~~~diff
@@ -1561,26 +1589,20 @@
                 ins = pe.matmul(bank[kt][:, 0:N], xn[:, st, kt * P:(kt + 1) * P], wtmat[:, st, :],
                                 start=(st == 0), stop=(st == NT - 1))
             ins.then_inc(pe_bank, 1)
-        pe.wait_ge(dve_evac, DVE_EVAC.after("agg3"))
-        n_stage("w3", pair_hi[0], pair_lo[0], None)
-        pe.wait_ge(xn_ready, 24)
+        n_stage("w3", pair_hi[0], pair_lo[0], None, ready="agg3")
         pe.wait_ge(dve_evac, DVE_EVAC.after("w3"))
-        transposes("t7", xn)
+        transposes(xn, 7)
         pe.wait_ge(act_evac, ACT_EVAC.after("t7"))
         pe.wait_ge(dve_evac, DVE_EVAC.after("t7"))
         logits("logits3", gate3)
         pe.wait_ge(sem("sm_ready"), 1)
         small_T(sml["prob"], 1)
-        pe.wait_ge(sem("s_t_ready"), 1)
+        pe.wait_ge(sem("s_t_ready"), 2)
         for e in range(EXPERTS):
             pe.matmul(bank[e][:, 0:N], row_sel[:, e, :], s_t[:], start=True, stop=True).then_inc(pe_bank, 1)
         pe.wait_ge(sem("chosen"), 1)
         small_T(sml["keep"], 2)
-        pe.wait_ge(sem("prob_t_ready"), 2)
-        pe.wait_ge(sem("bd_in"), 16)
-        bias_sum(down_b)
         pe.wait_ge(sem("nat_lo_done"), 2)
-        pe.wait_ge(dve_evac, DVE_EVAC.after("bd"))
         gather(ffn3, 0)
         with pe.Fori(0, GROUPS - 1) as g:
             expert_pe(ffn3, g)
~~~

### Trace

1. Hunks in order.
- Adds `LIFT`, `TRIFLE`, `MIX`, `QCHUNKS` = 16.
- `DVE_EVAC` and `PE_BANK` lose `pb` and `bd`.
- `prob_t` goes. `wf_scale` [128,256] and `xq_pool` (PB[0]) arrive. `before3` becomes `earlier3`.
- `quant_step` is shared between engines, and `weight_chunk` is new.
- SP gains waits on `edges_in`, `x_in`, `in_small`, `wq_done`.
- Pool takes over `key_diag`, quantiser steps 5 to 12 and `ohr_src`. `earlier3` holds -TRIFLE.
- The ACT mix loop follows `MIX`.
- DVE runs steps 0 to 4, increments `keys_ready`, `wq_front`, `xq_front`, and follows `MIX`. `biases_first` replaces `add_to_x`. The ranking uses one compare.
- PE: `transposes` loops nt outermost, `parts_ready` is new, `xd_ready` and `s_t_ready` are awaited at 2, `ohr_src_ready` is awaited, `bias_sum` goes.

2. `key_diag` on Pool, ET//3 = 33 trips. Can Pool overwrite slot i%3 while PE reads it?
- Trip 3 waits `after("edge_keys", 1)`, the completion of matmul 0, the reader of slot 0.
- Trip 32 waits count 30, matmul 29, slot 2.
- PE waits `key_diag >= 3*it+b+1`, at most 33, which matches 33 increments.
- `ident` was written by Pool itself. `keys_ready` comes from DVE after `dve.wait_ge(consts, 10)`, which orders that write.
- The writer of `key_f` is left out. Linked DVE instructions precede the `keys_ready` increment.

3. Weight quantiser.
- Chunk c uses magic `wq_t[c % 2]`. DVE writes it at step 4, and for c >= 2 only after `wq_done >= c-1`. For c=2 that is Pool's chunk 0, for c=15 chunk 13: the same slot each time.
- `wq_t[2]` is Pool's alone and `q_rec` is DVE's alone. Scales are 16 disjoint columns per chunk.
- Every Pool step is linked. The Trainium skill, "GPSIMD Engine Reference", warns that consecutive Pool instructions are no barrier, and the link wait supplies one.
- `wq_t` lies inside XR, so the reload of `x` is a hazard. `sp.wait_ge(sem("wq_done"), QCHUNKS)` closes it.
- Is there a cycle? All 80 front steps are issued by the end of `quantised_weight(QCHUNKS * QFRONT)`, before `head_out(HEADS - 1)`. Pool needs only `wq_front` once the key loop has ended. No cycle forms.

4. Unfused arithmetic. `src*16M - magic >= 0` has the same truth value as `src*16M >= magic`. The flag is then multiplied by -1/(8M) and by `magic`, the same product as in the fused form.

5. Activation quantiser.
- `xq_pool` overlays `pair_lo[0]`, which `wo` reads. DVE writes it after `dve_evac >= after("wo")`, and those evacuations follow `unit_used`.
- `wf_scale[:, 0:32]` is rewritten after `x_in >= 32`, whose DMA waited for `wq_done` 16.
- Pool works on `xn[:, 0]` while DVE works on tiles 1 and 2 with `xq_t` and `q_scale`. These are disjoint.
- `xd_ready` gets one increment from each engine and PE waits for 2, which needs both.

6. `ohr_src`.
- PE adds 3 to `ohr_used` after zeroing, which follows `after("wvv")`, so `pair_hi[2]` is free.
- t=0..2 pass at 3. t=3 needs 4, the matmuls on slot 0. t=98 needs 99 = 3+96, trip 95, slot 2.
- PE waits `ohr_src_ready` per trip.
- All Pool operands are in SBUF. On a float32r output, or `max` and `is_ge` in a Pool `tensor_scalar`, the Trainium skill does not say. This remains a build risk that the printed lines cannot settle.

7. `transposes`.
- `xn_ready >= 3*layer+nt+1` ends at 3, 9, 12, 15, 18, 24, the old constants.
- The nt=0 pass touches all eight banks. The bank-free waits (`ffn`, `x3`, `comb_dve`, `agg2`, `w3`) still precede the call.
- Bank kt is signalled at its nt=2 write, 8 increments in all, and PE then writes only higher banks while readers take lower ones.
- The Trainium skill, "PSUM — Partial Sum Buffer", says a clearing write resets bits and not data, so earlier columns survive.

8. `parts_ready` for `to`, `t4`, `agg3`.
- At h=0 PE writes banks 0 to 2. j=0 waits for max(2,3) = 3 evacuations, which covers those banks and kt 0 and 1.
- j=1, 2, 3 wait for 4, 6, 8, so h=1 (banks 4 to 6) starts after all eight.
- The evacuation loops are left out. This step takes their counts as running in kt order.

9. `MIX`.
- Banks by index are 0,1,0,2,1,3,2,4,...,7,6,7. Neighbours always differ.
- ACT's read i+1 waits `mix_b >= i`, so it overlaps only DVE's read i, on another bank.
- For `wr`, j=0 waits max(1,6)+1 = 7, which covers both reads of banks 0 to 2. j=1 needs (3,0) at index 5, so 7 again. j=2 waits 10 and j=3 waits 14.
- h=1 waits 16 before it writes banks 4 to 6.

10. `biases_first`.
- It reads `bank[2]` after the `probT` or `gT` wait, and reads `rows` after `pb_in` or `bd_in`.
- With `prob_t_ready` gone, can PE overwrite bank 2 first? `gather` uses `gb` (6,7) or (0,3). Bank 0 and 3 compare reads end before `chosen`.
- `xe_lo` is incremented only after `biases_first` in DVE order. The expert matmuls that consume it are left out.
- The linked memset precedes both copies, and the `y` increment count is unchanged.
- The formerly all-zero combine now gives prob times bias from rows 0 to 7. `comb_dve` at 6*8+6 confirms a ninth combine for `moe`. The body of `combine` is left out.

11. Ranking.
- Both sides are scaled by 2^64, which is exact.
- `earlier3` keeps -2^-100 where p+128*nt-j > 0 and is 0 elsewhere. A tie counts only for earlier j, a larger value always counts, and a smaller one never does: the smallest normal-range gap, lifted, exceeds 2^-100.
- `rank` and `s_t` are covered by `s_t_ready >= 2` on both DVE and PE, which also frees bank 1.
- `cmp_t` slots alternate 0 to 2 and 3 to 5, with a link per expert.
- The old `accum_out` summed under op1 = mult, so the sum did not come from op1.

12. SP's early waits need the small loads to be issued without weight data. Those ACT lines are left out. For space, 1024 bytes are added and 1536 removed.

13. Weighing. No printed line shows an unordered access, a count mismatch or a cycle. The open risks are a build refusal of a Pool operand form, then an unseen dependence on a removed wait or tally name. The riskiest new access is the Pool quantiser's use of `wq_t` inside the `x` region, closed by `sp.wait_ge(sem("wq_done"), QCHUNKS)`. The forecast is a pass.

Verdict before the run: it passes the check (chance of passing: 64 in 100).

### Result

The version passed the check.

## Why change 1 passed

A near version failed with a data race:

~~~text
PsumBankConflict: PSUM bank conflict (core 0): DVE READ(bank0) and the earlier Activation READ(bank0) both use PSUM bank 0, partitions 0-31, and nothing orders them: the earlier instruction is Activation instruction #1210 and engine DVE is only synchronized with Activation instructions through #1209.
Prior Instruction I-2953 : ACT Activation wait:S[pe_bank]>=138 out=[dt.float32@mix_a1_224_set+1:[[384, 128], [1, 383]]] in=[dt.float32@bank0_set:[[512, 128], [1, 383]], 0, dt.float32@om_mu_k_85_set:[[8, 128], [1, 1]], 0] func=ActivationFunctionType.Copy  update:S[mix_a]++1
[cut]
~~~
# # # # # # #
* [EXERCISE PROMPT] Where the listing above reaches the line that contains "- The nt=0 pass", start retyping, and finish with the line that contains "- j=1, 2, 3 wait"; reproduce those lines exactly and no others.

* [RESPONSE BELOW]
- The nt=0 pass touches all eight banks. The bank-free waits (`ffn`, `x3`, `comb_dve`, `agg2`, `w3`) still precede the call.
- Bank kt is signalled at its nt=2 write, 8 increments in all, and PE then writes only higher banks while readers take lower ones.
- The Trainium skill, "PSUM — Partial Sum Buffer", says a clearing write resets bits and not data, so earlier columns survive.

8. `parts_ready` for `to`, `t4`, `agg3`.
- At h=0 PE writes banks 0 to 2. j=0 waits for max(2,3) = 3 evacuations, which covers those banks and kt 0 and 1.
- j=1, 2, 3 wait for 4, 6, 8, so h=1 (banks 4 to 6) starts after all eight.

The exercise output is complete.